Software Engineer- ModelZoo
Job Description
Exp: 2-3 years
We're looking for a skilled and motivated Machine Learning Software to join our team. The ideal candidate will have a solid foundation in deep learning and a strong interest in optimizing and deploying ML models on specialized hardware. This role involves implementing model optimizations, with a particular focus on quantization, to improve the performance of machine learning inference on target platforms.
Key Responsibilities
- Model Porting & Deployment: Port and deploy deep learning models from frameworks like PyTorch and TensorFlow to proprietary or commercial ML accelerator hardware platforms.

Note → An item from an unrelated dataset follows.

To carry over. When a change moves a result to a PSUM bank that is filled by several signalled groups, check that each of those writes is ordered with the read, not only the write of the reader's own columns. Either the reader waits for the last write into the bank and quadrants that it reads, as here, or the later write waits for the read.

- Performance Optimization: Analyze and improve the performance of ML models for target hardware, focusing on latency and throughput.
- Quantization: Contribute to model quantization efforts (e.g., INT8) to reduce model size and accelerate inference while maintaining model accuracy.
- Profiling & Debugging: Use profiling tools to identify and fix performance bottlenecks in the ML inference pipeline on the accelerator.
Required Qualifications
Technical Skills:
- Proficiency in deep learning frameworks such as PyTorch and TensorFlow.
- Hands-on experience with deploying and optimizing models on GPUs or other specialized accelerators.
- Some experience with model quantization (Post-Training Quantization).
- Strong proficiency in C++ and Python.
- Experience with GPU programming models like CUDA/cuDNN is a plus.
- Familiarity with ML inference engines and runtimes (e.g., TensorRT, OpenVINO, TensorFlow Lite).
- Foundational understanding of computer architecture principles.
- Version Control: Proficient with Git and collaborative development workflows.
- Education: Bachelor's or Master's degree in Computer Science, Electrical Engineering, or a related field.
Preferred Qualifications
- Knowledge of hardware-aware model design.
- Familiarity with compiler technologies for deep learning.
- Experience with real-time or embedded systems.
- Knowledge of cloud platforms (AWS, GCP, Azure).
- Experience with CI/CD pipelines for ML models.